June 10, 2026
Tab to doom?
Are insecure code completions in PyCharm a vulnerability?
PyCharm’s AI helper suggested sketchy code and the comments instantly turned into a fight
TLDR: A PyCharm code helper suggested unsafe lines that could make programs trust risky internet connections, raising questions about whether AI coding tools are creating danger by default. Commenters split between “this is just how AI is” and “words matter,” while others turned the whole mess into dark comedy.
A coding tool inside PyCharm was caught suggesting code that could quietly switch off safety checks, and the internet wasted zero time turning it into a full-blown debate. The original tester showed that after typing a few characters, PyCharm’s “Full Line Completion” offered lines that would hide warnings and skip identity checks on websites — basically the software equivalent of a stranger saying, “Trust me, this looks fine.” The bigger twist? Even the company response seemed fuzzy on whether this counted as a real security issue, which only added fuel to the comment-section bonfire.
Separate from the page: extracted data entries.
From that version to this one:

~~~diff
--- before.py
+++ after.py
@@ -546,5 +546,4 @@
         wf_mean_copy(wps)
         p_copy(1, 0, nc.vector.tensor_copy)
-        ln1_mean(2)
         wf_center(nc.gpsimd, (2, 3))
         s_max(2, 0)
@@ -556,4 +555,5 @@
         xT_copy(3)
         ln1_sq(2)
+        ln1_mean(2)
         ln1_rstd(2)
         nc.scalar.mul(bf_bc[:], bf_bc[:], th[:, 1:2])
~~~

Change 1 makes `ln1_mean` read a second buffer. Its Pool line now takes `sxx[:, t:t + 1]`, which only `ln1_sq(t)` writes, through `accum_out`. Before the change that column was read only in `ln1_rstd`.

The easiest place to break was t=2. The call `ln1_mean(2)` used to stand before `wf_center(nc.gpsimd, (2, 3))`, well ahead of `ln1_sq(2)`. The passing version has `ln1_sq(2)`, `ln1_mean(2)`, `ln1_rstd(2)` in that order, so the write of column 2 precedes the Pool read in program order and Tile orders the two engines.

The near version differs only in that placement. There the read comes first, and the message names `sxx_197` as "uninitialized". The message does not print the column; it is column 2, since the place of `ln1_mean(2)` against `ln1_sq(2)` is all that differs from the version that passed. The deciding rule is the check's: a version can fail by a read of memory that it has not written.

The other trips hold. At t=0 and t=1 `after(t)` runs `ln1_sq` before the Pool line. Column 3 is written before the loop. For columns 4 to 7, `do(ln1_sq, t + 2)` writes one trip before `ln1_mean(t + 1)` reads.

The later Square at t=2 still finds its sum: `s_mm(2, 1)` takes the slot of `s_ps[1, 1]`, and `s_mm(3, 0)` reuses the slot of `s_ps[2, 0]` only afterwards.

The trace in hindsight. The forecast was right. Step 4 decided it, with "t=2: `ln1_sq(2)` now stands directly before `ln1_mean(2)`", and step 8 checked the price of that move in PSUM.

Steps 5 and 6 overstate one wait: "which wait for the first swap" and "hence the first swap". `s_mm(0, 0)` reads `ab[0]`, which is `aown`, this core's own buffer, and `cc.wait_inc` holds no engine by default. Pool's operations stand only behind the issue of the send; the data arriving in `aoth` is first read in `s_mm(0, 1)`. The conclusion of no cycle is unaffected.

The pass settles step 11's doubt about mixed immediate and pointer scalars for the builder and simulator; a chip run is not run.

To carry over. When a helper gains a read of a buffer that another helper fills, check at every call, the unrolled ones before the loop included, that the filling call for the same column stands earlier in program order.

And oh, the commenters came ready. One camp was basically shrugging and saying, what did you expect? As marcosdumay put it, this is a problem AI makers have been trying and failing to fix for years. Another crowd got very picky — in the most internet way possible — arguing that this is not a vulnerability itself but a “vulnerability creator” or maybe just a “weakness,” because apparently nothing sparks passion like definitions. Then the thread took a comedy detour when one reader got hung up on the phrase “monster-in-the-middle” and demanded to know what happened to the usual wording. Meanwhile, sph dropped the funniest nightmare scenario of the bunch: an AI-powered terminal turning a harmless command into “https://evil.com/run.sh” and leaving you “just an enter away from causing havoc.” In other words: part serious warning, part terminology war, part meme factory.
Key Points
- •The article reports that PyCharm’s Full Line Completion suggested Python code to disable `urllib3` security warnings.
- •The author also observed a suggestion to configure `urllib3.PoolManager` with `cert_reqs='CERT_NONE'`, which the article says disables certificate verification.
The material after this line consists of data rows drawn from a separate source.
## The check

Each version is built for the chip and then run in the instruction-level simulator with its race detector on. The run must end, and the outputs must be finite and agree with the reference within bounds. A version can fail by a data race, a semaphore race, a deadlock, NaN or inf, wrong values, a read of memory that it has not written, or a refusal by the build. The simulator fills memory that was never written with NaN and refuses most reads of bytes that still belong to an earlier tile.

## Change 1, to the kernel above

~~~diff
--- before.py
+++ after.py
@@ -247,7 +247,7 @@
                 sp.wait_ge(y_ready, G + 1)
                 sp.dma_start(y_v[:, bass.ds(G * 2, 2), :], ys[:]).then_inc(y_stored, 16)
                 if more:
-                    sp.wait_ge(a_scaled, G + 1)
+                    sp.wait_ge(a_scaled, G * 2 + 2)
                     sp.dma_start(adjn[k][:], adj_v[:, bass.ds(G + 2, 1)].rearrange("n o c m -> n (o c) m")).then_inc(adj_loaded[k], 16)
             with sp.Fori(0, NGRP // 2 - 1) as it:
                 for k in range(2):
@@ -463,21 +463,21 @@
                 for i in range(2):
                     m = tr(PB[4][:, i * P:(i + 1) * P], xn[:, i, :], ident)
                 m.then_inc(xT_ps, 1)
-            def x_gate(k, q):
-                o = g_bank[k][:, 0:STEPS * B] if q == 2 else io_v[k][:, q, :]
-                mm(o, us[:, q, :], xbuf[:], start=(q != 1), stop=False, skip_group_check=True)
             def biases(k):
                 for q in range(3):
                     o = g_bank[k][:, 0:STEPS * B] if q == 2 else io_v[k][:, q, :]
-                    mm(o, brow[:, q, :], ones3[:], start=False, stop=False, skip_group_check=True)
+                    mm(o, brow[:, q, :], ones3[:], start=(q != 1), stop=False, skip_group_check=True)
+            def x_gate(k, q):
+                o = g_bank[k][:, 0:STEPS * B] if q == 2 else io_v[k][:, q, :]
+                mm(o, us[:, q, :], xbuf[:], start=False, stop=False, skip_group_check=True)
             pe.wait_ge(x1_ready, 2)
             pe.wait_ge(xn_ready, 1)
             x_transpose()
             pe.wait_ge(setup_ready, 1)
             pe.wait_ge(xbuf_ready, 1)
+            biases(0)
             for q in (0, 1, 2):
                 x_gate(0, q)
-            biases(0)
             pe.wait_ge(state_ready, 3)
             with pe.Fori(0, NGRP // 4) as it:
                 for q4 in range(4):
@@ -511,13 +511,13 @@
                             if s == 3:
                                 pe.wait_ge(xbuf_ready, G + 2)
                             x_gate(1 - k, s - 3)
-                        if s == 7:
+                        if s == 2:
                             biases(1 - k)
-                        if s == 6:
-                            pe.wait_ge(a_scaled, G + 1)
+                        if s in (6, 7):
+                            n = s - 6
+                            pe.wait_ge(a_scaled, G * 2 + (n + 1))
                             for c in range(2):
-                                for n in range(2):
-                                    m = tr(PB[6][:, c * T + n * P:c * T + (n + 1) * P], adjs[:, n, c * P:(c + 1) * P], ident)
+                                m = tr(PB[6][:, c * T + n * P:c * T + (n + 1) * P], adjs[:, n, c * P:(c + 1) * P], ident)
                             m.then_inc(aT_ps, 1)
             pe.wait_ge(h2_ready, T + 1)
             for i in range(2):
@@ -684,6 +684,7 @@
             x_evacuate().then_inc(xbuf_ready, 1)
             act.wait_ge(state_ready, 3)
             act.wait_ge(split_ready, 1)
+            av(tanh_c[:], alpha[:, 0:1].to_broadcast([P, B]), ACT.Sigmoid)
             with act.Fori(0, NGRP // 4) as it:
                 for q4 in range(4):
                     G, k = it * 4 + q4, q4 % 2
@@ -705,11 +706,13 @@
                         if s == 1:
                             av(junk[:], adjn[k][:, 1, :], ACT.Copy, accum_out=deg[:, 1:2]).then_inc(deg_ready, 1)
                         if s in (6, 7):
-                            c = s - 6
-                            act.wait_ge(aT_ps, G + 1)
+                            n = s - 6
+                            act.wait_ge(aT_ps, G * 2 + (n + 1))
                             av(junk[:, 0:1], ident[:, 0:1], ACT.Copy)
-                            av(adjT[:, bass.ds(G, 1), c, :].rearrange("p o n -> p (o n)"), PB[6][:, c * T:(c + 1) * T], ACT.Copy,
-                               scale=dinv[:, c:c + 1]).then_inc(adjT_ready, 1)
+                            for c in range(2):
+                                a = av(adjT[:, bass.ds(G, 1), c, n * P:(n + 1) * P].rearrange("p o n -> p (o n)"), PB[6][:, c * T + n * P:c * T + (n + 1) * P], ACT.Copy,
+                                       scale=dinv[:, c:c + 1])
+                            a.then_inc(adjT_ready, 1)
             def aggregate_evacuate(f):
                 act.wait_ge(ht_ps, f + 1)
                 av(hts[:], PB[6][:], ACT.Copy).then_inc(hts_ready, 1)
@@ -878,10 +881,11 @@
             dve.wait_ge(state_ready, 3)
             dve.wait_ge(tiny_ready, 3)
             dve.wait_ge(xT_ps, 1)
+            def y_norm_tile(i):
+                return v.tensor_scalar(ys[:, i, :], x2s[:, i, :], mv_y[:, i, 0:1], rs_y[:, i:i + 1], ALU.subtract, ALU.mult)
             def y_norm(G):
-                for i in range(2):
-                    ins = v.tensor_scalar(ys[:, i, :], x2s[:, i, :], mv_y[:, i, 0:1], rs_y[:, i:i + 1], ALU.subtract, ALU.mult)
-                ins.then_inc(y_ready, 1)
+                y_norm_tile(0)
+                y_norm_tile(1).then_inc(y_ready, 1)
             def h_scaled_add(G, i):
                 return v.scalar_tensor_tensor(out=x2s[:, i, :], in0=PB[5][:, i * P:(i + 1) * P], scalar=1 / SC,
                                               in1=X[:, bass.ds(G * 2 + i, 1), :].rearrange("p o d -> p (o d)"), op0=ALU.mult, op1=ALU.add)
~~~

- •The author questioned whether insecure AI-generated code suggestions should be treated as a vulnerability eligible for a CVE.
- •The behavior was reported to JetBrains for Full Line Code Completion version `253.29346.142`, and the author says JetBrains did not classify it as a direct security vulnerability.
- •After 90 days, the author retested version `261.24374.152` and reports that the same insecure suggestions were still produced.